De même, la jurisprudence de la Cour de cassation qui retient qu’en matière de partage, les parties étant respectivement demanderesses et défenderesses quant à l’établissement de l’actif et du passif, toute demande doit être considérée comme une défense à une prétention adverse, concerne les demandes nouvelles présentées par l’une des parties, ce qui n’est nullement le cas en l’espèce et, demeure, en tout état de cause, inopérant.

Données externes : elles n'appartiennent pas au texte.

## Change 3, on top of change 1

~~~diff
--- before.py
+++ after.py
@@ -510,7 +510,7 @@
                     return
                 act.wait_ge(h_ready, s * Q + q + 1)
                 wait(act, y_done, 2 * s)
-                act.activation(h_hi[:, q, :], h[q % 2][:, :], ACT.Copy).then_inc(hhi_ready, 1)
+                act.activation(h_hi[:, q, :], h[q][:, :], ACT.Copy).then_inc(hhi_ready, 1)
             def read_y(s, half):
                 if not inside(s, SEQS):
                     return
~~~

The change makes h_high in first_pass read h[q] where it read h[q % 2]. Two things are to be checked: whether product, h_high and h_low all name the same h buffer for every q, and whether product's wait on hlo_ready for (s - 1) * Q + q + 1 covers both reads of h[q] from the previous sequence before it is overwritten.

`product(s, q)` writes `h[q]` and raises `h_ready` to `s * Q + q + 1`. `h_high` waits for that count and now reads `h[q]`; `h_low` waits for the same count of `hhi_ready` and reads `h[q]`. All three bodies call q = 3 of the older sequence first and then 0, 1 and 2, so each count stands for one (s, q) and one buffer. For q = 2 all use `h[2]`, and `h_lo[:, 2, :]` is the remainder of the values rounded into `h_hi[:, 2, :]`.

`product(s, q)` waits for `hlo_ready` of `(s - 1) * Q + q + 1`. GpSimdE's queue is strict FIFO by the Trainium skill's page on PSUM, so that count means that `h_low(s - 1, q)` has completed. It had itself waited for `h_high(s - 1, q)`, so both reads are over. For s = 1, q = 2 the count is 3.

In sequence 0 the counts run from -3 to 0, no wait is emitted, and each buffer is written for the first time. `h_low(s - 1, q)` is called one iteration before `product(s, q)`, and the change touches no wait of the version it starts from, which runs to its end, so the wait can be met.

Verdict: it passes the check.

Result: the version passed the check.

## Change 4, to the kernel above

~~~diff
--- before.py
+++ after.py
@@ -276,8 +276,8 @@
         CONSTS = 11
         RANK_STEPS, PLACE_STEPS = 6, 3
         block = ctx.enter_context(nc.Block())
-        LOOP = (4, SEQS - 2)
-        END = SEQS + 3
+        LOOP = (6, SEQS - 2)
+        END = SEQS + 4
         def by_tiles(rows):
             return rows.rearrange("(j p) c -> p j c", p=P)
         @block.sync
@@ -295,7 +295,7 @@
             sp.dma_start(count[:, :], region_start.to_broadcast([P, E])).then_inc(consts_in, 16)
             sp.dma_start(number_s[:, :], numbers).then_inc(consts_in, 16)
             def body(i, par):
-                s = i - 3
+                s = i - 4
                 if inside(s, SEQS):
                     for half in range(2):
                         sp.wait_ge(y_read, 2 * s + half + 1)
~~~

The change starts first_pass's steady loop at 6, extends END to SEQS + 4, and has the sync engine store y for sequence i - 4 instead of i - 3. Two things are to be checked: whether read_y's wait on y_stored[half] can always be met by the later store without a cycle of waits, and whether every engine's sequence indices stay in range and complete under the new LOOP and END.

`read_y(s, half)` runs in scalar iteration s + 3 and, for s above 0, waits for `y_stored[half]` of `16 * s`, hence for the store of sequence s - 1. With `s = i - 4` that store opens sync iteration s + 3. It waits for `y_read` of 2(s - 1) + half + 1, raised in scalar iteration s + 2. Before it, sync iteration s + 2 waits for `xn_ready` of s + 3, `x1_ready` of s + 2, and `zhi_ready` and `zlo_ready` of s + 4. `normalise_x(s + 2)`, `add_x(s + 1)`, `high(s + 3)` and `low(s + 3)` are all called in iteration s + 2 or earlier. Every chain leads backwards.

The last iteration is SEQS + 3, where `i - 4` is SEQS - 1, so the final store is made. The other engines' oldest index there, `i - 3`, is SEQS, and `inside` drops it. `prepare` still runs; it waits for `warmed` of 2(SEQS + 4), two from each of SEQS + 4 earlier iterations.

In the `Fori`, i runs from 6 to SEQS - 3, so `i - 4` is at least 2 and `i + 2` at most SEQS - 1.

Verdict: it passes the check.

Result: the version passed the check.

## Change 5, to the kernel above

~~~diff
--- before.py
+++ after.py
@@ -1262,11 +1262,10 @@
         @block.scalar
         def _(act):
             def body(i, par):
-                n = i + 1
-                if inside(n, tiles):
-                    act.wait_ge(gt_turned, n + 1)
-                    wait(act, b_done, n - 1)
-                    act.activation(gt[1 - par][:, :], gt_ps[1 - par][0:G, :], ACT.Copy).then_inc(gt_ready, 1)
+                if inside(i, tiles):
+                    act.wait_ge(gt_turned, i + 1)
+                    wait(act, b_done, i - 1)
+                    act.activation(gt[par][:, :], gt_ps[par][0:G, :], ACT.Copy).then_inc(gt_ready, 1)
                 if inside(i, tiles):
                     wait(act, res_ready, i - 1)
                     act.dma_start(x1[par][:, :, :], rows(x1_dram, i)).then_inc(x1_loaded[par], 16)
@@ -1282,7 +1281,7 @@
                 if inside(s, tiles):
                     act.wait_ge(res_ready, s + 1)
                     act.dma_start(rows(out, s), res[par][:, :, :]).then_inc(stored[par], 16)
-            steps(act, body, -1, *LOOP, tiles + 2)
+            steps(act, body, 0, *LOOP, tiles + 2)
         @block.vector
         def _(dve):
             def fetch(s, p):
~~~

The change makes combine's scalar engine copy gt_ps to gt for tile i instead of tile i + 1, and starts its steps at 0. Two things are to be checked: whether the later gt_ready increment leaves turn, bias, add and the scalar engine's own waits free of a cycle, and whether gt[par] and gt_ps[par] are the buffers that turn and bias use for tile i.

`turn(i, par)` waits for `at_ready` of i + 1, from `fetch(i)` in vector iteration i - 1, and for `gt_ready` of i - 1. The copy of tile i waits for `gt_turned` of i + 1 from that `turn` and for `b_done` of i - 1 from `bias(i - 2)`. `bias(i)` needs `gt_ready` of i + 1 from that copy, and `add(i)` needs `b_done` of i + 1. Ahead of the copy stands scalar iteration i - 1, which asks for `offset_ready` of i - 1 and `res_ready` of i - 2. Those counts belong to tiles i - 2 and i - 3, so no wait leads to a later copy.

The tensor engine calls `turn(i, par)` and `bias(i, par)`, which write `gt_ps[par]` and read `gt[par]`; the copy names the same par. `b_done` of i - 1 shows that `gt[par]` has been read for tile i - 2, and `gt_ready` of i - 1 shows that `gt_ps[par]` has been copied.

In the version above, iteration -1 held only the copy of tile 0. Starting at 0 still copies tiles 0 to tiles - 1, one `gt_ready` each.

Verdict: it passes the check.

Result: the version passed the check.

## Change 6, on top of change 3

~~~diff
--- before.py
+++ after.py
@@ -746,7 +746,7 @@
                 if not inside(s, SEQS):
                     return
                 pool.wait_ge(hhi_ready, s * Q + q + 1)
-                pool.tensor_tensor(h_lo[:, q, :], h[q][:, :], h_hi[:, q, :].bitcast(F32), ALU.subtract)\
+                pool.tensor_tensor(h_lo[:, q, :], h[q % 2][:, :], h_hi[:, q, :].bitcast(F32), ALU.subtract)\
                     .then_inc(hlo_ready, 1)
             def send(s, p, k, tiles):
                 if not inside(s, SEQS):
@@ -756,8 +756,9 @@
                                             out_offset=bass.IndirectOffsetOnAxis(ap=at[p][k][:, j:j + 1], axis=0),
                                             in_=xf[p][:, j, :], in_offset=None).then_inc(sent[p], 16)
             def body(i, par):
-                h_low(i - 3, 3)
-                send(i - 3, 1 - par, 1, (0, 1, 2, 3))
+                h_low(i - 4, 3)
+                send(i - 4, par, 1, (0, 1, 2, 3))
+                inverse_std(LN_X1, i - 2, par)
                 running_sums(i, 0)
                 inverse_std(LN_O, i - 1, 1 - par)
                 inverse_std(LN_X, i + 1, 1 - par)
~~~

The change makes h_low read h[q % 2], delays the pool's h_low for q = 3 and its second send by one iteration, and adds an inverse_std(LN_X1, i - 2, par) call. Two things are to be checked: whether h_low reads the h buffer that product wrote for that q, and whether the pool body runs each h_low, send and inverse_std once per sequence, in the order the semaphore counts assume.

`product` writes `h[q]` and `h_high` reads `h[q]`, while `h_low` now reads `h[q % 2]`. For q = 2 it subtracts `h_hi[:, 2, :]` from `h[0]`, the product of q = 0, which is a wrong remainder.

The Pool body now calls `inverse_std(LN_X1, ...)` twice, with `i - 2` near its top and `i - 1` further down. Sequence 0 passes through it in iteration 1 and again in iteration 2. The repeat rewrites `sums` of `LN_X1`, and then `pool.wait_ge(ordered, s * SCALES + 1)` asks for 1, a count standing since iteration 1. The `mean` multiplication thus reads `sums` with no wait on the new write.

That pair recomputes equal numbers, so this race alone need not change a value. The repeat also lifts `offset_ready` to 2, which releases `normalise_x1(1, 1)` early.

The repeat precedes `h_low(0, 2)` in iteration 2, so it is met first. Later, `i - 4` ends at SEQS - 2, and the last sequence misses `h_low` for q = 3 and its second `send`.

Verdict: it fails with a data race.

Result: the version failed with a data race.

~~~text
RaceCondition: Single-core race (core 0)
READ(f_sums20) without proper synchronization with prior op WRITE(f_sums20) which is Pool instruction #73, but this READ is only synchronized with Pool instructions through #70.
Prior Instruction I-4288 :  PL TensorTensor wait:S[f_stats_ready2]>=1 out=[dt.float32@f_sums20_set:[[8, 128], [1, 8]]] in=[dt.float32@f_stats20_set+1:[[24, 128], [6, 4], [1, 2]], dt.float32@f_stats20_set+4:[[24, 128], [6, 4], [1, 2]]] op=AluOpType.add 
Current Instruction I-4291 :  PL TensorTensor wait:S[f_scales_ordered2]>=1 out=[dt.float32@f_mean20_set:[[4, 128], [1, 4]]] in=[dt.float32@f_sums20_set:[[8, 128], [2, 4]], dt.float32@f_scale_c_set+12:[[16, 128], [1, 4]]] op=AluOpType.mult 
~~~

Il convient, en conséquence, de déclarer les conclusions notifiées le 25 avril 2025 irrecevables de ce chef de prétention.
Au titre des sommes avancées par Mme [O] [W] pour le compte de l’indivision :
L’appelante conclut, en son dispositif, à l’irrecevabilité de cet appel, d’une part comme étant tardif, d’autre part pour défaut d’intérêt de l’intimée, le jugement lui ayant donné satisfaction et ne faisant grief qu’à Mme [O] [W].
Mme [K] [E] conclut à la recevabilité de cette demande, laquelle ne constitue pas un appel incident.
Sur ce,
Au même titre que les prétentions relatives à l’indemnité d’occupation du bien de [Localité 15], cette disposition n’ayant pas fait l’objet de l’appel incident formé par l’intimée dans ses premières conclusions, les dernières conclusions de Mme [K] [E], portant appel incident de ce chef doivent être déclarées irrecevables.
Au fond, il reviendra à la cour de statuer sur le bien fondé des prétentions des parties.
Sur les dépens et l’article 700 du code de procédure civile :
Mme [K] [E] qui succombe en l’incident sera condamnée aux entiers dépens de l’instance, ainsi qu’à verser à Mme [O] [W] la somme de 1 500 euros au titre de l’article 700 du cod de procédure civile.
PAR CES MOTIFS,
DECLARE le conseiller de la mise en état compétent pour statuer sur l’incident ;
DECLARE irrecevables les conclusions de l’intimée notifiées par RPVA le 25 avril 2025, en ce qu’elles forment appel incident du jugement déféré, en ce qu’il a :
— dit que Mme [O] [W] est redevable envers l’indivision successorale d’une indemnité d’occupation au titre de son occupation privative du bien immobilier situé [Adresse 3] à [Localité 16] pour les périodes de 16 décembre 2014 au 3 mars 2015, puis depuis le 5 novembre 2021 jusqu’à remise effective des clés de ce bien à la coindivisaire et ce avec intérêt au taux légal à compter de la présente décision,
— débouté Mme [O] [W] de sa demande de prise en compte des sommes avancées par Mme [O] [W] pour le compte de l’indivision ;
CONDAMNE Mme [K] [E] aux entiers dépens de l’incident ;
La CONDAMNE à verser à Mme [O] [W] la somme de 1 500 euros au titre de l’article 700 du code de procédure civile ;
RENVOIE les parties à l’audience de plaidoirie du 13 janvier 2026, avec clôture des débats en date du 16 décembre 2025.
Signée par Hélène MORNET, Magistrat chargé de la Mise en Etat et par le Greffier.